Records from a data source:
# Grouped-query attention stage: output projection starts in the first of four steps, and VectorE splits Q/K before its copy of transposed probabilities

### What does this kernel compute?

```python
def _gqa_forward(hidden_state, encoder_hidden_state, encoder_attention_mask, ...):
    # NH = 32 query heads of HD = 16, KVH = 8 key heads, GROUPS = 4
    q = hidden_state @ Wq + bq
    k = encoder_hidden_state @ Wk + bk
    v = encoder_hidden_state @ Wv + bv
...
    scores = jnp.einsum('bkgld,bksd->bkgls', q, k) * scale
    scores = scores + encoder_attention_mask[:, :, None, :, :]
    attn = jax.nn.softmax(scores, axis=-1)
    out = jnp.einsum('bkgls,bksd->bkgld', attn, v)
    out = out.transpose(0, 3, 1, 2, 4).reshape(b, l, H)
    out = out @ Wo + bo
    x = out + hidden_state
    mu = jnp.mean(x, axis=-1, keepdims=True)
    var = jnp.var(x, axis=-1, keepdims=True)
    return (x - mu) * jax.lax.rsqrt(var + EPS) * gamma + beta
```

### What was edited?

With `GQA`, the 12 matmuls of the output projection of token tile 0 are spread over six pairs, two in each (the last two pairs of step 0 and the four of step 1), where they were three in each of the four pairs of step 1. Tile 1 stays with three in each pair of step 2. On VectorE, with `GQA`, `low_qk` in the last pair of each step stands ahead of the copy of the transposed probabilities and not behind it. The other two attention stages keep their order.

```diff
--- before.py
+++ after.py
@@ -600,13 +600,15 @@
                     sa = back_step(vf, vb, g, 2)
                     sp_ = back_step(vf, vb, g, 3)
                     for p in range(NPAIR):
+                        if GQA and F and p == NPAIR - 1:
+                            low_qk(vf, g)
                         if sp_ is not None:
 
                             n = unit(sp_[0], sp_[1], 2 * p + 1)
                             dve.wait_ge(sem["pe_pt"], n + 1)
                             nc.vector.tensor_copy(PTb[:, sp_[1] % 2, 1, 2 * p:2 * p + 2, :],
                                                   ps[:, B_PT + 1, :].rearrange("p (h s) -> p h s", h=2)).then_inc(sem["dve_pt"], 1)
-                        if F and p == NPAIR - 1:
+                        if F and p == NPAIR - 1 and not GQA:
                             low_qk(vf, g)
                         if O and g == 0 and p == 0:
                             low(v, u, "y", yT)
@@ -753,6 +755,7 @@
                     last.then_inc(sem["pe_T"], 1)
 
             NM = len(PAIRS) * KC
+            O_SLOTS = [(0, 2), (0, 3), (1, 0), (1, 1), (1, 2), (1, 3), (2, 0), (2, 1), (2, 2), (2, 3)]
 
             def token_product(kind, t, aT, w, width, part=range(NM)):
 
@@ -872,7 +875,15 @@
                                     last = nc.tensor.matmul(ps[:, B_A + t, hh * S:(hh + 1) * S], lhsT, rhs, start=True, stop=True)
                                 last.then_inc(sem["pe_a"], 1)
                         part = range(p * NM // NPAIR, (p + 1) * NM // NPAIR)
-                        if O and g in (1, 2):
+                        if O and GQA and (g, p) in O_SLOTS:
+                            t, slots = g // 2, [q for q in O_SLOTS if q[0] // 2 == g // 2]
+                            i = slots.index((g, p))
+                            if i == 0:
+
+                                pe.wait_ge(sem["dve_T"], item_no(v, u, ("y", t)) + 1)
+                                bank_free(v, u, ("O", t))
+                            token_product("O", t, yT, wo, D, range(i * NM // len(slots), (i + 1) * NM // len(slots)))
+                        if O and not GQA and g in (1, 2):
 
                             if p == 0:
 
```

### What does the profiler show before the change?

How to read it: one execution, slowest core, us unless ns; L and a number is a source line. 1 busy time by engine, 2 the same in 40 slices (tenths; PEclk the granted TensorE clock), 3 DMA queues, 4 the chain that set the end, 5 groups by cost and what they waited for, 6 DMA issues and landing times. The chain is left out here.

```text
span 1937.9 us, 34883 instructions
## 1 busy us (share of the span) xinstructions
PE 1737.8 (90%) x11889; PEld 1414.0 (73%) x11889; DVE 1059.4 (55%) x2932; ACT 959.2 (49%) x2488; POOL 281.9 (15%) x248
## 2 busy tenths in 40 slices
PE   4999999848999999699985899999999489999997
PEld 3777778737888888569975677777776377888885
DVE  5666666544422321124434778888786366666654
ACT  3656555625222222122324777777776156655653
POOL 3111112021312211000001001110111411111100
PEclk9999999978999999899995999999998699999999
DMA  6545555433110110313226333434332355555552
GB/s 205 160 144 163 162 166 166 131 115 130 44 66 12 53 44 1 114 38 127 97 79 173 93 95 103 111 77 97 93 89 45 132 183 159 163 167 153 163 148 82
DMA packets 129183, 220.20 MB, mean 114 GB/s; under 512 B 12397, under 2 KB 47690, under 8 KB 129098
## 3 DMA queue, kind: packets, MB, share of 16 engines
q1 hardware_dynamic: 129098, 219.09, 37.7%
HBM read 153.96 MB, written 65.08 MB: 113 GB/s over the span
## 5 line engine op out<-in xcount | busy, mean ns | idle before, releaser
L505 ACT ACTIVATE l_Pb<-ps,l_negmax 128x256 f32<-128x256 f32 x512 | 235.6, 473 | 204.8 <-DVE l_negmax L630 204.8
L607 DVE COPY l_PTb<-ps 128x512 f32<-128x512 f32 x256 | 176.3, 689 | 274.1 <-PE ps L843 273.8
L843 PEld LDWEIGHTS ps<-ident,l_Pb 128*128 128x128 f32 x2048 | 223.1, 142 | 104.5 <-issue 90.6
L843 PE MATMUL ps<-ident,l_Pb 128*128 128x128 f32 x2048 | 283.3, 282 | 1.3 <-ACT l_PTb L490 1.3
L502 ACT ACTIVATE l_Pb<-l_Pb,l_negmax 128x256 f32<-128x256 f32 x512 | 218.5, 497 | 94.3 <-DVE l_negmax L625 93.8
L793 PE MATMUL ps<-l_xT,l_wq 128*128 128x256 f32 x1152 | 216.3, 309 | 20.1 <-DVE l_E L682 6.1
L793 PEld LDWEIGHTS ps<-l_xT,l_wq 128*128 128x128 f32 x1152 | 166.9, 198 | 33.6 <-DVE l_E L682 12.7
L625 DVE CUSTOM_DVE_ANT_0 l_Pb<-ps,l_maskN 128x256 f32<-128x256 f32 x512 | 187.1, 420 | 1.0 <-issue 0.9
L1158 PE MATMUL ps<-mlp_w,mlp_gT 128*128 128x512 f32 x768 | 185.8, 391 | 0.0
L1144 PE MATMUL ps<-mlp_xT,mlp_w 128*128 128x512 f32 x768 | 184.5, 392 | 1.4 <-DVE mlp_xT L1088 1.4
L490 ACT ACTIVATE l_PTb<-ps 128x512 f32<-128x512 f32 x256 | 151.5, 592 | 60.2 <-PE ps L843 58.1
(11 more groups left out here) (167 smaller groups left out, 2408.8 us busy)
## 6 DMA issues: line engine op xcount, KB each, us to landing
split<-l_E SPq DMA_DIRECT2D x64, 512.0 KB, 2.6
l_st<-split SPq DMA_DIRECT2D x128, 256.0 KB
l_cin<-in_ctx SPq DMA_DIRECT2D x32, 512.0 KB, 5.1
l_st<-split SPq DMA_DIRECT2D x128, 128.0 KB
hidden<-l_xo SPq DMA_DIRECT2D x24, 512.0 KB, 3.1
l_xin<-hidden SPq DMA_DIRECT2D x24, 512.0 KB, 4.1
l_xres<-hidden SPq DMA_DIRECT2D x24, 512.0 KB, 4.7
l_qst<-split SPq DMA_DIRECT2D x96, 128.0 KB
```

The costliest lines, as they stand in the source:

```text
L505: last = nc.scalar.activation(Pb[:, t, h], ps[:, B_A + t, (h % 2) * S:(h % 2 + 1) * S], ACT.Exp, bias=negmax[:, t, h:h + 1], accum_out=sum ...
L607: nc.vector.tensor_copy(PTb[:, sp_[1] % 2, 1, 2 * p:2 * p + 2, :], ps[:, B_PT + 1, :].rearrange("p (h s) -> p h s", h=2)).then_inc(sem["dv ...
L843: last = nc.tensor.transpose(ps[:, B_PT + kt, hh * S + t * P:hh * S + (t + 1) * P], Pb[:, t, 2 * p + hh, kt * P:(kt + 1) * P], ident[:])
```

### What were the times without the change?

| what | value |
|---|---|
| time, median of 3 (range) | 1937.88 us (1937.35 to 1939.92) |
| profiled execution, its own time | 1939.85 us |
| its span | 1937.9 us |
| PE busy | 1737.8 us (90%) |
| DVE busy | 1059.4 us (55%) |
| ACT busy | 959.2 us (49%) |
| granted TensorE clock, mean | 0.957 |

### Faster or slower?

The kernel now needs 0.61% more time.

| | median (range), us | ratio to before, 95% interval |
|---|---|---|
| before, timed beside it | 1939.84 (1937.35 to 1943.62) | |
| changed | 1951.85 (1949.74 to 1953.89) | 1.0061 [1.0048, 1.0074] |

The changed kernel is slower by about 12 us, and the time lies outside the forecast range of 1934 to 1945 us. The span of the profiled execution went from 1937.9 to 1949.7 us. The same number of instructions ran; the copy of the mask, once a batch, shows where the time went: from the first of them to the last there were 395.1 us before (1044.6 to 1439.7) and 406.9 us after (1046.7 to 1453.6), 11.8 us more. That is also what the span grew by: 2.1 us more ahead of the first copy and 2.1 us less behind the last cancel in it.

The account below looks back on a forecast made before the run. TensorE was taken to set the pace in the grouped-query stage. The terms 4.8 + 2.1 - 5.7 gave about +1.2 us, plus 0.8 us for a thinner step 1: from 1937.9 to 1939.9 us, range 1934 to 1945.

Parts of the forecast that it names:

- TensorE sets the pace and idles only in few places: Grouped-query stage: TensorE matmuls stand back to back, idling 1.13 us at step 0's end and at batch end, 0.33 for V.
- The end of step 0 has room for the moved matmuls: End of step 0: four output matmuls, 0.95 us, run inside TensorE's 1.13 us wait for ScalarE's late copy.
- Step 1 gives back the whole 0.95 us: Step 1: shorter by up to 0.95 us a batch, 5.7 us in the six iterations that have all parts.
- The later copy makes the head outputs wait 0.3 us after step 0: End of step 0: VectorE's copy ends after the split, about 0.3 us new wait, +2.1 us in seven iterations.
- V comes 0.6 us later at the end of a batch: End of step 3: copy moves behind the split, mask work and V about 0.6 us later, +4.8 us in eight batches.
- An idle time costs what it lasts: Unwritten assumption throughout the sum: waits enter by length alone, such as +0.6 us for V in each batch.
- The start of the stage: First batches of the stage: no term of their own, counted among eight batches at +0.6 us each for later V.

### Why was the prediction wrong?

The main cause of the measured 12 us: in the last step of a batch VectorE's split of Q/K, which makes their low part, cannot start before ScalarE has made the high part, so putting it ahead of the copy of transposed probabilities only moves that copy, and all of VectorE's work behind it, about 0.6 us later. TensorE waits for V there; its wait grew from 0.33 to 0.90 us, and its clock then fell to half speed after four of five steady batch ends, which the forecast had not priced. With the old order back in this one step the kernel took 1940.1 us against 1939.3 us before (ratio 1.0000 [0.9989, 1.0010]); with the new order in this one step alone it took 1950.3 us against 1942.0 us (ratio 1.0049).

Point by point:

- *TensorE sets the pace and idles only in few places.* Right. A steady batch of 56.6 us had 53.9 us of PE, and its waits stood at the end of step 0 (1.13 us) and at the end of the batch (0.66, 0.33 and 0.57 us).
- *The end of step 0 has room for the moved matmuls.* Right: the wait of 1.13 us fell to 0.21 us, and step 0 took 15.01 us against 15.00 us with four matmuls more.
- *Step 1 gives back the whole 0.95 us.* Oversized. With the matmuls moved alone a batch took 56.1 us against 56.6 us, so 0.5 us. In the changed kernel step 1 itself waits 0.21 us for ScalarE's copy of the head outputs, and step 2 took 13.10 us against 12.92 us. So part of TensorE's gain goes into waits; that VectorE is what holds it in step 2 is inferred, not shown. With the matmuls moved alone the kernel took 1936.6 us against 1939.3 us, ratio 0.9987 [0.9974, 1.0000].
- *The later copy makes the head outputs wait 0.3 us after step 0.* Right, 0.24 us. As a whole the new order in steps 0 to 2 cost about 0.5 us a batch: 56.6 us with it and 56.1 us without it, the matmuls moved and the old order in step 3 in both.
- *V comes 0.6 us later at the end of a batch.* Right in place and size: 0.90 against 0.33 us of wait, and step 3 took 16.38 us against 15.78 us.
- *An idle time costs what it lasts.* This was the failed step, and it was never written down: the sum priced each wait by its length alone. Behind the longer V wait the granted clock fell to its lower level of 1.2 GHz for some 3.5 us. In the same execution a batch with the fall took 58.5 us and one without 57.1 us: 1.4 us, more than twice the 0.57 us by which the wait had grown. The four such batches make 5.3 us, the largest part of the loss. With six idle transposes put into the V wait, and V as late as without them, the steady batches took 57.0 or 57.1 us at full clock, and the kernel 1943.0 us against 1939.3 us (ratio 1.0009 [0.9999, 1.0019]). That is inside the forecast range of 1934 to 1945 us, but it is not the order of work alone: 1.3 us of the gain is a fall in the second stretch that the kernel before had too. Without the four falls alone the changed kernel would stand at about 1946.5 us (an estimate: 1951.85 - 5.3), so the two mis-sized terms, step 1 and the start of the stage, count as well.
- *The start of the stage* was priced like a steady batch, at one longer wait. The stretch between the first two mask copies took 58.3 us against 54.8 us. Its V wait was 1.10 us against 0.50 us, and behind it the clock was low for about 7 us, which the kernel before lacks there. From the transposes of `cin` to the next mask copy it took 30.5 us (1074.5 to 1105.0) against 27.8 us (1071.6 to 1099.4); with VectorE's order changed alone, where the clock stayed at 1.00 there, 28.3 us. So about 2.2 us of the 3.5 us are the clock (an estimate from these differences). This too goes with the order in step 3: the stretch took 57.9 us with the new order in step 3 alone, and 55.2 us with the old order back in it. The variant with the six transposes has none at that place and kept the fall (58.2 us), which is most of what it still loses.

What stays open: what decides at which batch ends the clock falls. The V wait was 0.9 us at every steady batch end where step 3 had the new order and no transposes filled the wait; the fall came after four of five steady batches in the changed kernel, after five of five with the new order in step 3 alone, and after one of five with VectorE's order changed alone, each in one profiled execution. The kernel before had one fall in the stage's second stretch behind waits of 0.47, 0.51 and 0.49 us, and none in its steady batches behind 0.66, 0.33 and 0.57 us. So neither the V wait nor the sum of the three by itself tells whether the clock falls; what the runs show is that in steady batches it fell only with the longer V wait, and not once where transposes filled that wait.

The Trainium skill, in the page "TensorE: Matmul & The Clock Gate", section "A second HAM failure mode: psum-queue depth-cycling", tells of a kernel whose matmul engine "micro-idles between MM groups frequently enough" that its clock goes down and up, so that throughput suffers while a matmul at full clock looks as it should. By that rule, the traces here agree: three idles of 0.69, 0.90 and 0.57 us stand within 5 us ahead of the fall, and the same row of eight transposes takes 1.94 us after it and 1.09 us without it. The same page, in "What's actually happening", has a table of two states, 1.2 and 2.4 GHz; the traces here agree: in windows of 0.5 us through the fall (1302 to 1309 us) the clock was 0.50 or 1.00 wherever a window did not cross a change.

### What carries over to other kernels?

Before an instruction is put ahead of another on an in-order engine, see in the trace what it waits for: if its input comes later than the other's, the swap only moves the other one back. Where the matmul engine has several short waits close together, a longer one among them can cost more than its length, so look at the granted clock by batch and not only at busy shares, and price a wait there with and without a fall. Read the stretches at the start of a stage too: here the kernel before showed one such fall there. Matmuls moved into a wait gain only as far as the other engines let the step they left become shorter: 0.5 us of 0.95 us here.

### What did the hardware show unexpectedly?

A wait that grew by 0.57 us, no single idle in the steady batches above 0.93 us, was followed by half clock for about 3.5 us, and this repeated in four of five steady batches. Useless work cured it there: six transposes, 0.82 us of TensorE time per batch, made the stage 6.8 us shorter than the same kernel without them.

=== PROBLEM REQUIREMENTS ===
Go through the entries above and copy each line holding the string "down".

=== TASK SOLUTION ===
- *An idle time costs what it lasts.* This was the failed step, and it was never written down: the sum priced each wait by its length alone. Behind the longer V wait the granted clock fell to its lower level of 1.2 GHz for some 3.5 us. In the same execution a batch with the fall took 58.5 us and one without 57.1 us: 1.4 us, more than twice the 0.57 us by which the wait had grown. The four such batches make 5.3 us, the largest part of the loss. With six idle transposes put into the V wait, and V as late as without them, the steady batches took 57.0 or 57.1 us at full clock, and the kernel 1943.0 us against 1939.3 us (ratio 1.0009 [0.9999, 1.0019]). That is inside the forecast range of 1934 to 1945 us, but it is not the order of work alone: 1.3 us of the gain is a fall in the second stretch that the kernel before had too. Without the four falls alone the changed kernel would stand at about 1946.5 us (an estimate: 1951.85 - 5.3), so the two mis-sized terms, step 1 and the start of the stage, count as well.
The Trainium skill, in the page "TensorE: Matmul & The Clock Gate", section "A second HAM failure mode: psum-queue depth-cycling", tells of a kernel whose matmul engine "micro-idles between MM groups frequently enough" that its clock goes down and up, so that throughput suffers while a matmul at full clock looks as it should. By that rule, the traces here agree: three idles of 0.69, 0.90 and 0.57 us stand within 5 us ahead of the fall, and the same row of eight transposes takes 1.94 us after it and 1.09 us without it. The same page, in "What's actually happening", has a table of two states, 1.2 and 2.4 GHz; the traces here agree: in windows of 0.5 us through the fall (1302 to 1309 us) the clock was 0.50 or 1.00 wherever a window did not cross a change.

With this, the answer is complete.